Colly is a popular scraping framework for Golang that is used for building web scrapers. Handling redirects in Colly is a straightforward process since Colly provides built-in support for managing redirects.
By default, Colly follows up to 10 redirects before stopping. However, you can customize this behavior according to your scraping needs. Here's how you can handle redirects in Colly:
1. Set the Maximum Number of Redirects
You can set the maximum number of redirects that Colly will follow by setting the MaxRedirects
attribute of the Collector
:
package main
import (
"fmt"
"github.com/gocolly/colly"
)
func main() {
c := colly.NewCollector(
// Set the maximum number of redirects to follow
colly.MaxRedirects(5),
)
c.OnRequest(func(r *colly.Request) {
fmt.Println("Visiting", r.URL)
})
c.OnResponse(func(r *colly.Response) {
fmt.Println("Visited", r.Request.URL)
})
c.OnError(func(r *colly.Response, err error) {
fmt.Println("Request URL:", r.Request.URL, "failed with response:", r, "\nError:", err)
})
// Start scraping
c.Visit("http://httpbin.org/redirect/1")
}
2. Disable Redirect Handling
If you do not want Colly to follow redirects at all, you can disable redirect handling by setting the CheckRedirect
function on the HTTP Client used by Colly's Collector:
package main
import (
"fmt"
"github.com/gocolly/colly"
"net/http"
)
func main() {
c := colly.NewCollector()
// Set the CheckRedirect function to the http.Client
c.WithTransport(&http.Transport{
Proxy: http.ProxyFromEnvironment,
})
c.CheckRedirect = func(req *http.Request, via []*http.Request) error {
// Returning an error prevents the redirect
return http.ErrUseLastResponse
}
c.OnRequest(func(r *colly.Request) {
fmt.Println("Visiting", r.URL)
})
c.OnResponse(func(r *colly.Response) {
fmt.Println("Visited", r.Request.URL)
})
// Start scraping
c.Visit("http://httpbin.org/redirect/1")
}
In the code above, the CheckRedirect
function is set to always return http.ErrUseLastResponse
, which effectively stops the redirect handling.
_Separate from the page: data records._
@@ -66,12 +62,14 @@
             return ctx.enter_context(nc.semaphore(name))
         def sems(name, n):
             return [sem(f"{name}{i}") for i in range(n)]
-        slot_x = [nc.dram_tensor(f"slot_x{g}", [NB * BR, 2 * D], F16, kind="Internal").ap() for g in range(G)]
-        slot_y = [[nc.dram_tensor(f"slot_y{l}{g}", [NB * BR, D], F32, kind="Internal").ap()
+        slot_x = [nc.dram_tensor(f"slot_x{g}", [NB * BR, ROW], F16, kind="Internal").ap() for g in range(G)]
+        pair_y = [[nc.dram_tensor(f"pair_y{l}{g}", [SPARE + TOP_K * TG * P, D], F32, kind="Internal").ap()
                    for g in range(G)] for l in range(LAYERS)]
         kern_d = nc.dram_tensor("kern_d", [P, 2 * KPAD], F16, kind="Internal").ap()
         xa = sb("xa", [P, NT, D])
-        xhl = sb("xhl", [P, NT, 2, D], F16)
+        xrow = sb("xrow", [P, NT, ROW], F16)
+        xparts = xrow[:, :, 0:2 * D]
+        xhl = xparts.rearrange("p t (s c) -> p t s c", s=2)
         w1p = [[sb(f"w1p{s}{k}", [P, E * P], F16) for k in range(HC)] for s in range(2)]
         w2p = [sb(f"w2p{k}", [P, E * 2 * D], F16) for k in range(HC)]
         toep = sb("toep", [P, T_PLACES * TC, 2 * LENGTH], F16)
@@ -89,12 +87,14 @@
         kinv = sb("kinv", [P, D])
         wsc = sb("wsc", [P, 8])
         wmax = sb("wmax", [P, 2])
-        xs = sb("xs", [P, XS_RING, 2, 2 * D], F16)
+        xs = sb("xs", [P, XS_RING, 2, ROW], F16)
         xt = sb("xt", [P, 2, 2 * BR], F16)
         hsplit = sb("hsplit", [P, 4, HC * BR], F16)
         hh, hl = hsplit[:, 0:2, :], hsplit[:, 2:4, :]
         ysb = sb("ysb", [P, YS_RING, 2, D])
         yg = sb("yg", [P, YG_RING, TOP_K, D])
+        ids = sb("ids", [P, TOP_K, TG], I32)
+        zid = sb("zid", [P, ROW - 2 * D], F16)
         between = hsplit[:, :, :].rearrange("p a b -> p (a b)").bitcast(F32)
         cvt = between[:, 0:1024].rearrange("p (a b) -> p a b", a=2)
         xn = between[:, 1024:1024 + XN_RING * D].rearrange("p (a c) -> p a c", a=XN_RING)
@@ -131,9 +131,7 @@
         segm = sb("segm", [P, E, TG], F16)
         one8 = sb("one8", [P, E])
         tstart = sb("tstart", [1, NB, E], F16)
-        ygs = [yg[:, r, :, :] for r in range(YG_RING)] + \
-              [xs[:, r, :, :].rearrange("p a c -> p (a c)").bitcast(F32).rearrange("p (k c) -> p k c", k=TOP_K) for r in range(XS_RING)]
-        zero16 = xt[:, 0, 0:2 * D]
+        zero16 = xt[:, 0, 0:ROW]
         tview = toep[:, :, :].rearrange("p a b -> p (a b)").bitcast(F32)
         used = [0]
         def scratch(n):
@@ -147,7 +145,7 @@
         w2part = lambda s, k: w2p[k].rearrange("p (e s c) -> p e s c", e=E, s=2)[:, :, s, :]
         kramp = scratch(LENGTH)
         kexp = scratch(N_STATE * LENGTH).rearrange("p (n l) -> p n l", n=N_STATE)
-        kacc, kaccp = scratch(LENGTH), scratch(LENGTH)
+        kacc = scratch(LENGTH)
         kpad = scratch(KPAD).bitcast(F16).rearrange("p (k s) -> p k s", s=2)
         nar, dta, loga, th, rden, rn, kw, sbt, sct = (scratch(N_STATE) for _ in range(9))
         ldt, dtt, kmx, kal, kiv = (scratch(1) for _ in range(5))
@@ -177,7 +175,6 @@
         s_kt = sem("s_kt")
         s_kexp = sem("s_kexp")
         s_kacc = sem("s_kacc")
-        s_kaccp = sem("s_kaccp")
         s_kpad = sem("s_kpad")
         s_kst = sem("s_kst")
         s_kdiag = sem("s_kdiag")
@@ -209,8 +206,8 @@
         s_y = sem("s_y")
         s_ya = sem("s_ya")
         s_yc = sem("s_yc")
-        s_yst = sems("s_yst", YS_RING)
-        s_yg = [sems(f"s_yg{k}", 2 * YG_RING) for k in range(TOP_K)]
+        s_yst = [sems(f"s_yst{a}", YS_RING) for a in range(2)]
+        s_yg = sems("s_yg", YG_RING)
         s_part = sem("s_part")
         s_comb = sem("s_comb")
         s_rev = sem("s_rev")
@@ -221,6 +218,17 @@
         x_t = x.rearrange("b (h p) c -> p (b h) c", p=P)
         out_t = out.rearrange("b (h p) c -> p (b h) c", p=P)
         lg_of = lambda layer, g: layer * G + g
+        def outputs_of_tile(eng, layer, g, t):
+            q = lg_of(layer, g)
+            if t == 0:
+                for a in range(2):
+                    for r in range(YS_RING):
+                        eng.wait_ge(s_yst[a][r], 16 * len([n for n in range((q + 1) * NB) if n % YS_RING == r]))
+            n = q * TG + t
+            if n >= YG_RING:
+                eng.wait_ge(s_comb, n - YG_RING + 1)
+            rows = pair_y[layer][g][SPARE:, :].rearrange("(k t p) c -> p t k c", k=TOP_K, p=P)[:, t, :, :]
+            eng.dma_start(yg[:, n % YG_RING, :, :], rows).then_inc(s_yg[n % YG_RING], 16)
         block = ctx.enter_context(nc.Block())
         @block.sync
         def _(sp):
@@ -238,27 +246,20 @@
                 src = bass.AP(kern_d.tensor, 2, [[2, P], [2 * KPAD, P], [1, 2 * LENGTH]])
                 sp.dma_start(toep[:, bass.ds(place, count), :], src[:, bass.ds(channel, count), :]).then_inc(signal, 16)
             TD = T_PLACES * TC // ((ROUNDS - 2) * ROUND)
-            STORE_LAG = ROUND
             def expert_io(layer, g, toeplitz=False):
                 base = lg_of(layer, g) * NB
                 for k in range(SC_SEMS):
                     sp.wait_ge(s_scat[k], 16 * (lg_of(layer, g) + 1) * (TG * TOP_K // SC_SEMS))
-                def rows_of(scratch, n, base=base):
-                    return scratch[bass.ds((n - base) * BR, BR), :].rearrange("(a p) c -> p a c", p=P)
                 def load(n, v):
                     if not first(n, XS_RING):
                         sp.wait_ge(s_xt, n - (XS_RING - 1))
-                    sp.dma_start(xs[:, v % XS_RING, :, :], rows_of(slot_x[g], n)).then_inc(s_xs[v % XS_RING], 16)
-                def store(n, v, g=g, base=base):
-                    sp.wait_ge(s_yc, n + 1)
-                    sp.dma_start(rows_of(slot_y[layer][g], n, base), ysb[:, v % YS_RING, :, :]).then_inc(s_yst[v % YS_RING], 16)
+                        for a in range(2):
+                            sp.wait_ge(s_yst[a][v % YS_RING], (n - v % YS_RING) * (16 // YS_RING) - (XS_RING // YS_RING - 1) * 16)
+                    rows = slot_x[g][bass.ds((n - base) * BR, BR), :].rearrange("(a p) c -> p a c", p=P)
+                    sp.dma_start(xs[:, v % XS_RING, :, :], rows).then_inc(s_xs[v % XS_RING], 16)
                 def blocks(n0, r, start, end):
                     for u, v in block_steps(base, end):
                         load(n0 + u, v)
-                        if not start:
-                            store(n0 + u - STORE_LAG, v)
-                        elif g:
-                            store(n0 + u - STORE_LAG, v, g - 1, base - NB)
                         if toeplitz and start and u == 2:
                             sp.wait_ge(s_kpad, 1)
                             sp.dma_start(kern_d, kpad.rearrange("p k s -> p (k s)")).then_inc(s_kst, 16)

This means Colly will make the initial request and then stop, regardless of whether the server sends a redirect response.
3. Handling Redirects Manually
You can also handle redirects manually by checking the response status code. If it's in the 3xx range, you can manually issue a request to the Location
header:
package main
import (
"fmt"
"github.com/gocolly/colly"
"net/http"
)
func main() {
c := colly.NewCollector()
c.OnResponse(func(r *colly.Response) {
if r.StatusCode >= 300 && r.StatusCode < 400 {
// Get the redirect location from the headers
location := r.Headers.Get("Location")
fmt.Printf("Redirecting to: %s\n", location)
// Visit the location
err := c.Visit(r.Request.AbsoluteURL(location))
if err != nil {
fmt.Printf("Redirect failed: %s\n", err.Error())
}
} else {
fmt.Println("Visited", r.Request.URL)
}
})
// Start scraping
c.Visit("http://httpbin.org/redirect/1")
}
Remember that when you manually handle redirects, you are responsible for preventing infinite redirect loops. You should keep track of the URLs visited and the number of redirects followed to avoid such issues.
By adjusting Colly's redirect handling settings, you can ensure that your web scraper behaves exactly as needed when encountering redirects during the scraping process.